31 de março. Hoje faz 1 ano que eu moro sozinha. All by myself. Quer dizer, só moro mesmo, não me sustento não. Mas isso fica pra outro texto. 

1 ano de saudades. De descobertas. De algumas das melhores experiências (leia-se olhar o céu estrelado depois de noites incríveis feat. conhecer gente de tudo quanto é canto) e das piores também (oi bad, tudo bem com você?) da minha vida. 

Em 365 dias muita coisa muda. E nesse primeiro ano, eu mudei junto. Dos pés a cabeça. Foram 12 meses de muita intensidade pra quem quase nunca via diferença na vida. 4 estações de risadas, choros e muitas conversas durante a madrugada. 

Foi um período para se descobrir e depois se perder novamente. É sempre assim. A gente acha que se encontrou, mas acabamos mudando de novo. Ops. 

Teve tanto aprendizado que é difícil enumerar. 

Teve clichê da vida adulta. Leia-se tirar dinheiro do caixa, comprar carne no açougue (ainda não domino essa arte), arrumar o primeiro emprego (de verdade, dessa vez), lavar roupa na mão, cozinhar (para sobreviver apenas, que fique bem claro), abrir conta no banco e por aí vai. 

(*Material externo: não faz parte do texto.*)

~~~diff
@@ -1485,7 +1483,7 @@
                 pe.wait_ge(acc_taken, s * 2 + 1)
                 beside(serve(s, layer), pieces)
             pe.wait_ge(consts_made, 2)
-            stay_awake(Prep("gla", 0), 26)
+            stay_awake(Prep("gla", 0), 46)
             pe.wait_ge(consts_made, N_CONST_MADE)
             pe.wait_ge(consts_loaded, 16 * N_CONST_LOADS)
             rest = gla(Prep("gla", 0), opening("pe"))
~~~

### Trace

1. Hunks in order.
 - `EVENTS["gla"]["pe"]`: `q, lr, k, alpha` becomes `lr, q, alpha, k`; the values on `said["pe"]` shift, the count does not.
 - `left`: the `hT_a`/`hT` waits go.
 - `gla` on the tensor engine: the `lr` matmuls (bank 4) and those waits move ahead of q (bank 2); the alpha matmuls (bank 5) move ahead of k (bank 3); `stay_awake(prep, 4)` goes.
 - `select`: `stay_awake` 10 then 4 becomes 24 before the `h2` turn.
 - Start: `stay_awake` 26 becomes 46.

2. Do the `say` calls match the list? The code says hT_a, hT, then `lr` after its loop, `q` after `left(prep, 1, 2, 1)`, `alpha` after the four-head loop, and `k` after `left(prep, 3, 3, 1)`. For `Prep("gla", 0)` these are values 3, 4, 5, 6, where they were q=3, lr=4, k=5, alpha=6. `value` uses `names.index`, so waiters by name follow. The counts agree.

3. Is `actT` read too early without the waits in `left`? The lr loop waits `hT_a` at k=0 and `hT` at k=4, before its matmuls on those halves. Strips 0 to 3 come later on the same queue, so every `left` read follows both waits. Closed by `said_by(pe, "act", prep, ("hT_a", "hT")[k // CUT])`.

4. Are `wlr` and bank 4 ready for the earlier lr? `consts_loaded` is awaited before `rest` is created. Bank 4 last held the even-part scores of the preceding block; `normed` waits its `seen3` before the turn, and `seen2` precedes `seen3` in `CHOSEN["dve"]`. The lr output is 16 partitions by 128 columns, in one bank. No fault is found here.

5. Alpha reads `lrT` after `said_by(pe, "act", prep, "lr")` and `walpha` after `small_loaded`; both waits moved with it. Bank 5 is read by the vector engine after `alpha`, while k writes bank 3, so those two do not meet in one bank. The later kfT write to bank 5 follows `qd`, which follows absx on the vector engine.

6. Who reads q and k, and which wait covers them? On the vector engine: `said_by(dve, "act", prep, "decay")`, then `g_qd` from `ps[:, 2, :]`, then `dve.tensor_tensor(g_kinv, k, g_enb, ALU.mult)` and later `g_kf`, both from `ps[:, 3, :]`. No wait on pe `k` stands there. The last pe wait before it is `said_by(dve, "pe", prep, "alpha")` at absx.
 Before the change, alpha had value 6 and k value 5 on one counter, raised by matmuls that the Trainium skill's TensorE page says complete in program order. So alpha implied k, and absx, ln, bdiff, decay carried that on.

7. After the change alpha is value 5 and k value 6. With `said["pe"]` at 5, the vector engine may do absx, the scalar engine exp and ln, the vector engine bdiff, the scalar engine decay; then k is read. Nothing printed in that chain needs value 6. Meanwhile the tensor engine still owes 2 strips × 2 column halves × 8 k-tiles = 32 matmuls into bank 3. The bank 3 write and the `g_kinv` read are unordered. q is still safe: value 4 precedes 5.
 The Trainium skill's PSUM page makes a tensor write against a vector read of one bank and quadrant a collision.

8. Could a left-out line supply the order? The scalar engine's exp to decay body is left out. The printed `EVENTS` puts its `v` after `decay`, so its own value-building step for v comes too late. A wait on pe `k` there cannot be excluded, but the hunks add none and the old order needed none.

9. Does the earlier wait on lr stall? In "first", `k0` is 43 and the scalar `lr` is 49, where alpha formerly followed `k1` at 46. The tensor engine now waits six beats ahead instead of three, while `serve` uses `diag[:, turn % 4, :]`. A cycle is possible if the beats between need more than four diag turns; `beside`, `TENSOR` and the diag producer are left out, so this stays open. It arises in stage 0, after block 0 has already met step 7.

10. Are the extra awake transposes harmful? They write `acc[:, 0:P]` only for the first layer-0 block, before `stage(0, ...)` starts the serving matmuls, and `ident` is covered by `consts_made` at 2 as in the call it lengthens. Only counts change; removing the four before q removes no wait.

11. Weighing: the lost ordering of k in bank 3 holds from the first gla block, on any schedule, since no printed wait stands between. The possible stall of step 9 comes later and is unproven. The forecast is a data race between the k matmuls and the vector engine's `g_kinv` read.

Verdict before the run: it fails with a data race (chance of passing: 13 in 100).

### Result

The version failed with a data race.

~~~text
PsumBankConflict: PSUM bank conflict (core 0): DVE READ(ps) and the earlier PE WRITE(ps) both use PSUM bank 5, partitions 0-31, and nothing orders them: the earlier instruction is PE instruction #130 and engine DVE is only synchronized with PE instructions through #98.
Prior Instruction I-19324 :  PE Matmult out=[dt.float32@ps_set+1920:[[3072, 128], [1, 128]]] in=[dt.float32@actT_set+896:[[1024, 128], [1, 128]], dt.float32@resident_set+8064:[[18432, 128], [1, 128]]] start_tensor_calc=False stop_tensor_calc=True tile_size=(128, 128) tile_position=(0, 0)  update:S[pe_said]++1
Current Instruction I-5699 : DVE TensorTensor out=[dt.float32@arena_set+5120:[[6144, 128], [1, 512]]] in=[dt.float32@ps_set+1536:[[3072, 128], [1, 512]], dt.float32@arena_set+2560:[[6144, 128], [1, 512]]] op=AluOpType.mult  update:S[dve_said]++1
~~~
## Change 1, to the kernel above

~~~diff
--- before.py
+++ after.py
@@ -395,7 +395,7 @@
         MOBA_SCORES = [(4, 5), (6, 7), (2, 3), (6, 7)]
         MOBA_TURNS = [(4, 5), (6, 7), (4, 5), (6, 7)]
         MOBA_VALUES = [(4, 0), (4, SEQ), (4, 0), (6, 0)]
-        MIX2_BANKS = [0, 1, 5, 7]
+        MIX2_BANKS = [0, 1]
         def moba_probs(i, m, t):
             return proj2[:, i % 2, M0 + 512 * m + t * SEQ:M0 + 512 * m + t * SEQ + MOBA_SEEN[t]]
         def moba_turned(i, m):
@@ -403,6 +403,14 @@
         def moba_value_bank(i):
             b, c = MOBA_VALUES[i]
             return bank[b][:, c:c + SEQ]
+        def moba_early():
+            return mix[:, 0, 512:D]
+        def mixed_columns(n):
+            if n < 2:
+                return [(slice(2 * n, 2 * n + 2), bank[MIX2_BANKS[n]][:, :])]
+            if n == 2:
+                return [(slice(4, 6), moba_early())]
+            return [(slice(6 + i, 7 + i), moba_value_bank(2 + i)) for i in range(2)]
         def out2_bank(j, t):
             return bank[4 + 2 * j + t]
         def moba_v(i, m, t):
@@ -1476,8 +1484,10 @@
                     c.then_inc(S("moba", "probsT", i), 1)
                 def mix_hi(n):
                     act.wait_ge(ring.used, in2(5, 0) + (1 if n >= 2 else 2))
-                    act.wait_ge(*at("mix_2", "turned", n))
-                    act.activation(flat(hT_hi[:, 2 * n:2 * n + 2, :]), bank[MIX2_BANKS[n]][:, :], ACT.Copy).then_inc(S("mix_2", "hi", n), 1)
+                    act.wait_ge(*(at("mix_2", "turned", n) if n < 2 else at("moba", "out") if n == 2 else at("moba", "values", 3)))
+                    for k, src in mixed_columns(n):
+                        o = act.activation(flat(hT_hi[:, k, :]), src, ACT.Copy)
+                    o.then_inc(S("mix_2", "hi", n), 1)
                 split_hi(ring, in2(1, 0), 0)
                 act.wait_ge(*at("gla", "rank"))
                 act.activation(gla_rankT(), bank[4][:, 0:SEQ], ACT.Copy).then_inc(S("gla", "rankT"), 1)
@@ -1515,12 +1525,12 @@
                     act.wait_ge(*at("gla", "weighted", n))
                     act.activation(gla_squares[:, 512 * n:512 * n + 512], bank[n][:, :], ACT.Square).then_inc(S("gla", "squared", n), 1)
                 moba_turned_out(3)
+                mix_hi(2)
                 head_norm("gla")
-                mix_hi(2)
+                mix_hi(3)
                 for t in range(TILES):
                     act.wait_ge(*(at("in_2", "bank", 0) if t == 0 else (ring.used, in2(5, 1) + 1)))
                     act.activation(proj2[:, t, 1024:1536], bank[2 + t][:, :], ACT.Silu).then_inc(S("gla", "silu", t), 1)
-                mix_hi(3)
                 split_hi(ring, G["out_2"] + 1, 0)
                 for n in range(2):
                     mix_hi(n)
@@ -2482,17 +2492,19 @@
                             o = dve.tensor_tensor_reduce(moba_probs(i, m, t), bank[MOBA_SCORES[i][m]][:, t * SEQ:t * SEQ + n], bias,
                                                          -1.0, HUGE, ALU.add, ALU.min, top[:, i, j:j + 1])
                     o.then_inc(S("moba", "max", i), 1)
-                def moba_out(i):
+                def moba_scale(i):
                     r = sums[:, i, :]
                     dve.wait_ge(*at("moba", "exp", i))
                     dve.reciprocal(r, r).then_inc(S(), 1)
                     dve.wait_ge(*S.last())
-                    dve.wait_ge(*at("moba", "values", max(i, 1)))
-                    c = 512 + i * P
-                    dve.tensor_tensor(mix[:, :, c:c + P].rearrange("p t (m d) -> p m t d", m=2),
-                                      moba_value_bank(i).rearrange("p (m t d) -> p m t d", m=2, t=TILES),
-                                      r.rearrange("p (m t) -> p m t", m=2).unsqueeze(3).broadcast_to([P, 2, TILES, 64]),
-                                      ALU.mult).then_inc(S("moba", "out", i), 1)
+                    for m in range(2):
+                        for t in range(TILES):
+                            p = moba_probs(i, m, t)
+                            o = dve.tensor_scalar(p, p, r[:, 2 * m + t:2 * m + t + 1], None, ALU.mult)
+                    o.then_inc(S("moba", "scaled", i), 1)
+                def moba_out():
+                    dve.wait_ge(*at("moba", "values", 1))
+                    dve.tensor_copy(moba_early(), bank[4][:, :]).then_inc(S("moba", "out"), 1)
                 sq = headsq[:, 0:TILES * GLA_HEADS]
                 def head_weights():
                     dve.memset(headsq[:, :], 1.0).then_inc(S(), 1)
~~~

Mas também teve crescimento emocional. Aprendi a lidar com a dor da saudade, a valorizar mais o agora, a me entregar de cabeça (em projetos, momentos e pessoas), a parar de olhar pro passado e esperar tanto do futuro, a me colocar como prioridade e a correr mais atrás do que eu quero. 

Mudei o corte de cabelo, vi filmes que eu nunca escolheria, me tornei vegetariana por preguiça (um beijo, macarrão!), parei de assistir tv (por motivos de não tenho uma) e passei a ir ao lago como quem vai á missa aos domingos. 

Cresci pra tudo que foi direção, mas a essência tá aqui. Esse tipo de coisa não muda não. 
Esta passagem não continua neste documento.